Да слышу, слышу. Это ты ничего слышать не хочешь, мымра зубастая. Но это я уже про себя. Этого уже никто услышать не может. И не должен.
Наутро в ЖЭУ я с головой зарываюсь в картотеку. Из всей колоды я выбираю десяток карт, но лишь одна из них козырная. Как я угадываю ее объяснить невозможно. Интуиция, шестое чувство. Все десять подозреваемых примерно одного возраста, но взгляд мой выхватывает именно эту фамилию Глухов. Ему восемнадцать. Конечно, можно перестраховаться, пойти в паспортный стол, взять фотографии всех десятерых и предъявить их потерпевшей на опознание. Но у меня нет времени, зато есть чувство, что Глуховым следует заняться немедленно. Я иду по его адресу.
Дом как дом. У подъезда традиционные кумушки судачат о том о сем. На ходу придумав легенду, я представляюсь работником райкома комсомола и сразу беру быка за рога:
— Андрей Глухов здесь проживает?
— Это который Глухов-то? — переспрашивает самая бойкая из бабулек, судя по загоревшим глазам, вечная комсомолка. — Отец или сын!
— Сын, разумеется.

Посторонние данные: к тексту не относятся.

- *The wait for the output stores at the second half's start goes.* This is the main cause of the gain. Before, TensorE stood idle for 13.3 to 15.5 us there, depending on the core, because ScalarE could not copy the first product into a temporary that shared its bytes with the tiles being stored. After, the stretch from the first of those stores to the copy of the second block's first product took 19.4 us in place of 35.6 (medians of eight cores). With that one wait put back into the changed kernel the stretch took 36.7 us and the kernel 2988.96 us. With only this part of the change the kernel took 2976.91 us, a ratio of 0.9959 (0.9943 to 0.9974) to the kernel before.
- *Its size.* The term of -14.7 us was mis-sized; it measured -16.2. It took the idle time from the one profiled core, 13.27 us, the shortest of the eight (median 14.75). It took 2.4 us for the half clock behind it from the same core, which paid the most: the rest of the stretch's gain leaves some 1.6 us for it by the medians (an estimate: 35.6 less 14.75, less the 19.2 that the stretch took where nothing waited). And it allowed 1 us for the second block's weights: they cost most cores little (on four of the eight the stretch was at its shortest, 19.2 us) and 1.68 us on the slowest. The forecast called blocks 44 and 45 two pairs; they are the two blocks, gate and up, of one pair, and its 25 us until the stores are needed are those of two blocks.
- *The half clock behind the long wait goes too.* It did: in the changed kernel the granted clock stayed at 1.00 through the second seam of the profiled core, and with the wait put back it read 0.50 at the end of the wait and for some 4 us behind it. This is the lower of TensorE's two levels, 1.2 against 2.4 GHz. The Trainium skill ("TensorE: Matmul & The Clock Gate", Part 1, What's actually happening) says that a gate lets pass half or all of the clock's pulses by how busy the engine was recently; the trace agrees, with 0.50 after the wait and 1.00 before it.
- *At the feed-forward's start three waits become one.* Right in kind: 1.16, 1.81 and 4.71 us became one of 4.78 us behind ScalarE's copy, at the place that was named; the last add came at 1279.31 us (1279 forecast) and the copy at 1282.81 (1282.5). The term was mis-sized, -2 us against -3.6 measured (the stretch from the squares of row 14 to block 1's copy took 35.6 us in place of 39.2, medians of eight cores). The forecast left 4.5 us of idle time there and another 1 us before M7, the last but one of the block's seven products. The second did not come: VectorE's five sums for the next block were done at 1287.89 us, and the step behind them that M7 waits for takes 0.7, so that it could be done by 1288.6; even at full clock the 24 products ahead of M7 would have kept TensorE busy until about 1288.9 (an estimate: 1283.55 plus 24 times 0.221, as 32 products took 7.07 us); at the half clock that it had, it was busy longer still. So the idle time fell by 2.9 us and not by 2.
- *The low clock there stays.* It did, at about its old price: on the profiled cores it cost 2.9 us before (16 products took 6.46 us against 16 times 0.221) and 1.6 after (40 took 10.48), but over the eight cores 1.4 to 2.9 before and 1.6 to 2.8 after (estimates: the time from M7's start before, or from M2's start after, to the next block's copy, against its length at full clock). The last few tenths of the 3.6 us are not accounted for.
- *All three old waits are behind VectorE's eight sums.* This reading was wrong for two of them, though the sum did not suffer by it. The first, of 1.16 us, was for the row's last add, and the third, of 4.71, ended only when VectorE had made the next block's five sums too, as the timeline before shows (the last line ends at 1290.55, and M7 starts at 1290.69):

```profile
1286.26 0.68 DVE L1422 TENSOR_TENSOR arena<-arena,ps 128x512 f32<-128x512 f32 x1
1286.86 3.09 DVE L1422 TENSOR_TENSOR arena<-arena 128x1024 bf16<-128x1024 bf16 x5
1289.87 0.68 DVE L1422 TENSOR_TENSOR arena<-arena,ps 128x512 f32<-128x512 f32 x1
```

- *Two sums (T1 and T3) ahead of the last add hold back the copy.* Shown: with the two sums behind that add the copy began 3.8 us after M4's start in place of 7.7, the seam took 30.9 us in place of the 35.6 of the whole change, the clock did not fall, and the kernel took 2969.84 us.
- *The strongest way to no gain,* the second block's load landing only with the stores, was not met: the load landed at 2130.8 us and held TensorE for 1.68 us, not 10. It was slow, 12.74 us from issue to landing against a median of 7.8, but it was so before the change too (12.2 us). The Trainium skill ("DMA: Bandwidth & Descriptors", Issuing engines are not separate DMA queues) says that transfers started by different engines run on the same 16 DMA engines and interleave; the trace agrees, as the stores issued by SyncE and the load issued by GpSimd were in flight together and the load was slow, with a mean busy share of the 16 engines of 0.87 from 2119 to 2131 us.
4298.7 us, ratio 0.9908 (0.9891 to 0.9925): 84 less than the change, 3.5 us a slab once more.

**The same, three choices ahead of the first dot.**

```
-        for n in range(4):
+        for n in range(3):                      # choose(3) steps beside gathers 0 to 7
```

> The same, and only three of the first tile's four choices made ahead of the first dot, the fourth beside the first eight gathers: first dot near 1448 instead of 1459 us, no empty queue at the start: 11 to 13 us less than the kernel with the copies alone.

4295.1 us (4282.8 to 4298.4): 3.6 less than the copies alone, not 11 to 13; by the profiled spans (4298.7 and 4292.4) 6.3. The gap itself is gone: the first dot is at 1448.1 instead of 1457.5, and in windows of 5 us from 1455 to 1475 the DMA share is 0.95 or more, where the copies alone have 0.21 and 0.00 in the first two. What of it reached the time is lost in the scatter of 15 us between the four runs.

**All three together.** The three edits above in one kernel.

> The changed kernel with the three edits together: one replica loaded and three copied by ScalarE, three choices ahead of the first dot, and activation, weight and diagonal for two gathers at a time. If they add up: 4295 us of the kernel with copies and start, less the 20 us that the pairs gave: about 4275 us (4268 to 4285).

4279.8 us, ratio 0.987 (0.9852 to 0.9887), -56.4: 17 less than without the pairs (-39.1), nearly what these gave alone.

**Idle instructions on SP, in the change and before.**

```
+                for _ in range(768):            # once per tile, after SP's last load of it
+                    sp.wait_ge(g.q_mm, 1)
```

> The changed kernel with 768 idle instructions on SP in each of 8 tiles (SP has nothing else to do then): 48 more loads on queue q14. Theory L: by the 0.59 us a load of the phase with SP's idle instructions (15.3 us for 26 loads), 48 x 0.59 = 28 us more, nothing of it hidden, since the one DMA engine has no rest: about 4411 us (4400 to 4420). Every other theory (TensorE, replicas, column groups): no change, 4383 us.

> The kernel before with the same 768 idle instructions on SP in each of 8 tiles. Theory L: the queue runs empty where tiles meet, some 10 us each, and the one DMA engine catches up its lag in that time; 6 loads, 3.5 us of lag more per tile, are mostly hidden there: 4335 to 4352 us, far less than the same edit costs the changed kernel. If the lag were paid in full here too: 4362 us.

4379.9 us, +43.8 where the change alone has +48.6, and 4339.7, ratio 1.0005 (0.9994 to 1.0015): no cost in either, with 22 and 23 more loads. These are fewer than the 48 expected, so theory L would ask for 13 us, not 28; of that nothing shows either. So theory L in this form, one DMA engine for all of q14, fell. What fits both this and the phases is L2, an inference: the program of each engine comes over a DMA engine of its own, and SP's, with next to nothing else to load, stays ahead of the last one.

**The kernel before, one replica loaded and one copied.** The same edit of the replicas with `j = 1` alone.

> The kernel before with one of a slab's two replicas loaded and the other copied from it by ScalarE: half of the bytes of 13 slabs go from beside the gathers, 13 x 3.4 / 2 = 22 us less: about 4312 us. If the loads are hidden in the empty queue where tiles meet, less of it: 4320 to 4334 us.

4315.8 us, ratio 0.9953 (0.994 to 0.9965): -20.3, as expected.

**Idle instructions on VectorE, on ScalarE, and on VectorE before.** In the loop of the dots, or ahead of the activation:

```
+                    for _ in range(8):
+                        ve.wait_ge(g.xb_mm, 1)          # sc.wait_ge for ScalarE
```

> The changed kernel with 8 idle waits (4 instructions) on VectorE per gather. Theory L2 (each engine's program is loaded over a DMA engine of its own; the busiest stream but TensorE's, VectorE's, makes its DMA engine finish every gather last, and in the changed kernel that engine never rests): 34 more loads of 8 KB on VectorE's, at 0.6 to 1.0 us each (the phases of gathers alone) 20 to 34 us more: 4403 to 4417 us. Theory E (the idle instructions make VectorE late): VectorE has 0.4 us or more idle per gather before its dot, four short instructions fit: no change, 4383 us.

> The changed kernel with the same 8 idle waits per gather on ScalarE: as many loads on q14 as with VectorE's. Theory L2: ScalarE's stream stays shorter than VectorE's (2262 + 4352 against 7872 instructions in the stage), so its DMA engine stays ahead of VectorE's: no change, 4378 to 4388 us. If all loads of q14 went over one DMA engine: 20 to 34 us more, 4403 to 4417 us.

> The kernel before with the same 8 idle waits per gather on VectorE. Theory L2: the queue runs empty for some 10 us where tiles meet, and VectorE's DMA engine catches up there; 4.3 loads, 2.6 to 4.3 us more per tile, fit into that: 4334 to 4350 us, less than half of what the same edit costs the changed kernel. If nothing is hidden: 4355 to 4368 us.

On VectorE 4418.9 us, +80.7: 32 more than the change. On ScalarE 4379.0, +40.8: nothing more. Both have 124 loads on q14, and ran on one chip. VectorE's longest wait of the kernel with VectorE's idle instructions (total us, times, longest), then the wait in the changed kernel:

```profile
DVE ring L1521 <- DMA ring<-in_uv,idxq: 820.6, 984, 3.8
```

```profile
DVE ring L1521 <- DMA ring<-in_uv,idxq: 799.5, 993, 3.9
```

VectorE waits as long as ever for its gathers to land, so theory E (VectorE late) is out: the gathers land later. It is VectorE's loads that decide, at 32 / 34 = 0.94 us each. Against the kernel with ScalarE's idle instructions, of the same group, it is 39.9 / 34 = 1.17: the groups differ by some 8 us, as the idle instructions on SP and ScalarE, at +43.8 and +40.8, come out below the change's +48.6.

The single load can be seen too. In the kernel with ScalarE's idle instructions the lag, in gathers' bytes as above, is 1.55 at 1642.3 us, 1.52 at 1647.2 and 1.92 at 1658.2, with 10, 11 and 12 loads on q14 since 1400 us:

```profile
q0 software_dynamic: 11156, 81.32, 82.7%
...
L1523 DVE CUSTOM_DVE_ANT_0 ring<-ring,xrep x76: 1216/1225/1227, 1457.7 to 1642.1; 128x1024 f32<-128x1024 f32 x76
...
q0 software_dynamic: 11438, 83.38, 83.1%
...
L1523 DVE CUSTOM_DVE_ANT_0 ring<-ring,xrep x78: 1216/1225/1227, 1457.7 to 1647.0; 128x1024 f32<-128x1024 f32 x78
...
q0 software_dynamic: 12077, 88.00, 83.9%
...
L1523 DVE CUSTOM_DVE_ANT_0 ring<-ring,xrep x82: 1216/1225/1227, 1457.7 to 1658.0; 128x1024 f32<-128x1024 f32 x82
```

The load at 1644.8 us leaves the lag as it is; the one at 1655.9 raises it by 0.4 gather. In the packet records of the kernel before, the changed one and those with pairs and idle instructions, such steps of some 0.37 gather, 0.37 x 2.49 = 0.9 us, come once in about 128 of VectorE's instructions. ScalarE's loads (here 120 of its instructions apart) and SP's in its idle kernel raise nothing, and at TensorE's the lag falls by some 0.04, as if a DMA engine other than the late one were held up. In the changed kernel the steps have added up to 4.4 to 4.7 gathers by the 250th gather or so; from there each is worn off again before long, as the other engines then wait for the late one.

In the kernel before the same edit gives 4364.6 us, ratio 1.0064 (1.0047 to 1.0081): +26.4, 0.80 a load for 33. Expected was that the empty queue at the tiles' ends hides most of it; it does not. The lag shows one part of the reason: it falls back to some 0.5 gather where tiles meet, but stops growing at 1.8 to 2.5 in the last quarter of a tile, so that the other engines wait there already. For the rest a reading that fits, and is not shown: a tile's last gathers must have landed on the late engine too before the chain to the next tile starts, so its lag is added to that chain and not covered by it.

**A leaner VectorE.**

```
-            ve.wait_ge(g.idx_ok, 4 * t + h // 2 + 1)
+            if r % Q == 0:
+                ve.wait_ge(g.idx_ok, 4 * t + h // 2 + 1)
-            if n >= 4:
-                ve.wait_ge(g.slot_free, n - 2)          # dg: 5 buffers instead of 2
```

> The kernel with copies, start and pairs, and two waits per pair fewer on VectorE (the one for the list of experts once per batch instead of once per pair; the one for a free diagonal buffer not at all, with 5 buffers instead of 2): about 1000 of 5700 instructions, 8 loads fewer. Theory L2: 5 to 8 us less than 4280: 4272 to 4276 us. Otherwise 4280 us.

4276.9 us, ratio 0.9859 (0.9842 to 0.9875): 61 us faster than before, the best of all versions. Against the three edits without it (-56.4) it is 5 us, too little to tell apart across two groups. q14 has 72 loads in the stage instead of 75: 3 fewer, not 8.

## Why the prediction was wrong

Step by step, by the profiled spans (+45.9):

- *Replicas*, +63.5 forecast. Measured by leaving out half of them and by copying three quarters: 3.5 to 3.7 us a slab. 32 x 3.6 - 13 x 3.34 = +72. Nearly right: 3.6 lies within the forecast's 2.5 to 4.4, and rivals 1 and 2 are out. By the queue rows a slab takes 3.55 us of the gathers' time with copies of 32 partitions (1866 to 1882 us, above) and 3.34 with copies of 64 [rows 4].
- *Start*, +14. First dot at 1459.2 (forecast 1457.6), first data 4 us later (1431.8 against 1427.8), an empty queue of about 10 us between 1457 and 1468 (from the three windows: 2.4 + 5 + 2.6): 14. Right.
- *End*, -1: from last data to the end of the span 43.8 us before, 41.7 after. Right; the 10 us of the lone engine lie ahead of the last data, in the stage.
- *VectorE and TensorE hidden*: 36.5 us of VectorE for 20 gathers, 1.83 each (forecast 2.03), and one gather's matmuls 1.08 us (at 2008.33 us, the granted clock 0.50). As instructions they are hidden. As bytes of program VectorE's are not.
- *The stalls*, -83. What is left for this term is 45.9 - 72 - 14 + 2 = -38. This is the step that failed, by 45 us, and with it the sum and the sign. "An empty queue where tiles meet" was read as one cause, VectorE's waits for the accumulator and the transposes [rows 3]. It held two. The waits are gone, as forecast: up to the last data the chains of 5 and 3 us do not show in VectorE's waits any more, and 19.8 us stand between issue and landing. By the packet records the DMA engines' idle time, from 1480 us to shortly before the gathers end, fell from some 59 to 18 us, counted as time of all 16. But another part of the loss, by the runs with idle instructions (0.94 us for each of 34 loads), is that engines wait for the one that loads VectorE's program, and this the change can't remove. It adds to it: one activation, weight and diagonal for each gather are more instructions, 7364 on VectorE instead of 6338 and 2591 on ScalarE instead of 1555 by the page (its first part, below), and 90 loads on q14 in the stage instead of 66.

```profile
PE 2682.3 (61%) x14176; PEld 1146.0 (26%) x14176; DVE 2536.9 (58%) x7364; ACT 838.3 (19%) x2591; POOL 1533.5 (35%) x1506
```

Андрей Андреич.
Я даю им возможность выговориться.
— Это Андрюха-то? — понимает, наконец, моя собеседница. — Дак какой же он комсомолец? Он и в пионерах-то, поди, не был.
— А чего так?
— Да вот так, — поддерживает «вечную комсомолку» другая. — Вот уж месяц за ним следим: только родители за порог — сразу музыка на всю катушку…
— Лодырь несчастный! — вставляет третья.
— Бездельничает, значит? — интересуюсь я.
— Да говорим, лодырь он! Родители с утра до ночи вкалывают, а он у них на шее сидит. А вот вы его б на работу и устроили.
— Имею такое поручение. И работа подходящая есть. Устроим.
— Вот и ладно бы. На завод.
Я перевожу разговор в практическое русло.
— Пойду поговорю с ним.
— Зря поднимешься. С утра где-то пропадает. Слышь, музыка-то не орет.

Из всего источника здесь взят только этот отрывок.